After a successful “B-spline constraint” project, we have better control over how complex curves are shaped in sketcher. This now opens up some more possibilities. To begin with, since we can now constrain knots like any other point, we should be able to auto-constrain them at creation time. To do this, we will need an alternative method to create splines (note that these may not be in B-spline form). In this method, we specify the points through which the spline passes, and these become the knots of the spline.

An additional advantage of this method is that we can have on the fly control on the continuity at the knot, in addition to the degree of the spline.

This project will be done while I'm employed at Ondsel Inc., and funded by the Open Toolchain Foundation. I will be starting 15 February, 2023, so we can take this time to take community input and solidify the plan.


In this project I expect to explore two directions, viz. continuing to work with B-splines, and introducing new formats of splines that are better suited for interpolation. However, as will be evident shortly, "direction 2" might take a longer time commitment and thus might not be possible within the time frame. So that will be explored in the future.

Direction 1

While specifying the points is itself not difficult, the biggest problem is the degrees of freedom the result B-spline will have. Control points can specify exactly a (uniform non-rational) B-spline, but just the knots allow for some freedom, specifically 2*(the difference between the number of knots and number of control points). Thus, making an educated guess of the shape of the B-spline becomes important.

There are also some additional degrees of freedom that can be considered. While working on B-spline constraints I demonstrated that just knot position and slope do not necessarily yield good curves, the knot parameters may also need to be specified. So, as a part of this project, I also plan to allow smoothly changing these knot parameters.

Direction 1 Duration: Targeted for completion before the end of March.

Direction 2

An alternative way to construct through knots is not to create B-splines, but other forms of the spline, like the Hermite form. This takes away the hassle of having to compute the control points.

However, the biggest problem with this is that these are not implemented in OCCT. So, we would either have to implement these ourselves, or only create Bezier curves and constrain them at the end points. The latter will then only have support for C1 continuity. To avoid this limitation, an “equal curvature” constraint can also be created.

An additional factor of consideration is that multiple forms of a spline would need to be distinguished from each other. This would need marking internal points differently. So, for example, knots, control points and direction indicators will all have to be distinguished with, say, different colors or shapes.

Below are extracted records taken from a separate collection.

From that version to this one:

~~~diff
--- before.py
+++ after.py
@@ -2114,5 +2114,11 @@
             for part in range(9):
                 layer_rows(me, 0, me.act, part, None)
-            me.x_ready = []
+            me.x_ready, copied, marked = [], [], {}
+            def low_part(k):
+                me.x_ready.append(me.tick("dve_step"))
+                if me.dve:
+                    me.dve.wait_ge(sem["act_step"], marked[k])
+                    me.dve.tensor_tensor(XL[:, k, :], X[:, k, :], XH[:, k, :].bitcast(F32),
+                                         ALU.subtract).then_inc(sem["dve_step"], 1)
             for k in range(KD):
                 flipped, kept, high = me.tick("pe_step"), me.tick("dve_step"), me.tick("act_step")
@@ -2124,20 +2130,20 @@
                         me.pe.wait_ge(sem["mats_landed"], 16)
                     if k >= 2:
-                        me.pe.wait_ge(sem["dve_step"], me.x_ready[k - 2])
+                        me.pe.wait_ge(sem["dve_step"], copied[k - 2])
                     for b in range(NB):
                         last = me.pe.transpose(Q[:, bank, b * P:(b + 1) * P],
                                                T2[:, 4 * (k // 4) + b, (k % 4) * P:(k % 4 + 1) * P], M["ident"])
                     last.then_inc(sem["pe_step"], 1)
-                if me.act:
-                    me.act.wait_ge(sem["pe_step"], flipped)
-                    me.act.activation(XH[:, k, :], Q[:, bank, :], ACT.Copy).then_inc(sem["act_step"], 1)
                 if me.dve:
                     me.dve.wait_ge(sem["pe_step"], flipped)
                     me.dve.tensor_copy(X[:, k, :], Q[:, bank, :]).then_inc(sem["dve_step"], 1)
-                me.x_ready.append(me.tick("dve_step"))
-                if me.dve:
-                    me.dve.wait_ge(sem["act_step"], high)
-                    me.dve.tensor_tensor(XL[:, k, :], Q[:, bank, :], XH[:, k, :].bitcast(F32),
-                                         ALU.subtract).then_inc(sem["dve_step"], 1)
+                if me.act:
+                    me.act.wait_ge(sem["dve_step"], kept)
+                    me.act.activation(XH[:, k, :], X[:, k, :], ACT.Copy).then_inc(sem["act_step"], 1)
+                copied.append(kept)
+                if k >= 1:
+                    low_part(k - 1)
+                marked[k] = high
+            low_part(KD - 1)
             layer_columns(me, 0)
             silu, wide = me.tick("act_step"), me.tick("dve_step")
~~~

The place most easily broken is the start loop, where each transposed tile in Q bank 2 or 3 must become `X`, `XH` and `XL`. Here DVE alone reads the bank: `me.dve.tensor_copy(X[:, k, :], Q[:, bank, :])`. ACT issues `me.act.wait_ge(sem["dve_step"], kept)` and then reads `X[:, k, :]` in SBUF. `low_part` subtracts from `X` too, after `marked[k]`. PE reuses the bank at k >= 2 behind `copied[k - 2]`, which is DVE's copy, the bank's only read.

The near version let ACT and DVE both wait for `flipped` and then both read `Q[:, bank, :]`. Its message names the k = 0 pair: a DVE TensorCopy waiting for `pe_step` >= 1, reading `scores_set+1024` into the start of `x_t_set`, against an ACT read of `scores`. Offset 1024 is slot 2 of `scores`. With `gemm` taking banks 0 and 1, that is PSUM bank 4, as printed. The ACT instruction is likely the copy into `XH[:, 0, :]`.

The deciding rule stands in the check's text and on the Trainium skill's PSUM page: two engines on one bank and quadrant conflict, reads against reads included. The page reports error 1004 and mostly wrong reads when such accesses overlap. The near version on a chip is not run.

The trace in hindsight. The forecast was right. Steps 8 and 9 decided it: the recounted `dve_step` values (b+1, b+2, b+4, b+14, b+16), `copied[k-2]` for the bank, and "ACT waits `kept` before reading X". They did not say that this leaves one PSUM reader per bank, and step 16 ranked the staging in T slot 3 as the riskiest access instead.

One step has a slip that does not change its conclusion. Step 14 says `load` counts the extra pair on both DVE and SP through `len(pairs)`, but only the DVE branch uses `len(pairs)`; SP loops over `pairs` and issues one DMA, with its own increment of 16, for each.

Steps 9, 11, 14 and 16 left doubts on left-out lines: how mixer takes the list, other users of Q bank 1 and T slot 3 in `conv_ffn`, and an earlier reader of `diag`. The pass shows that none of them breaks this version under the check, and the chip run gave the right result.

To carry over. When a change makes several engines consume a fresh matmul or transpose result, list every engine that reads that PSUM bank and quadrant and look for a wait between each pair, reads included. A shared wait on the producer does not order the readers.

Direction 2 Duration: TBD. Since this involves creating alternative forms of splines (which do not exist in OCCT itself), this direction will take longer to implement.


As earlier, I invite interested people to track this thread and the relevant PRs/branches. Please let me know if there are things I may be missing, or if there are any other features you would like to see implemented once the current plan is completed.
My latest (or last) project: B-spline Construction Project.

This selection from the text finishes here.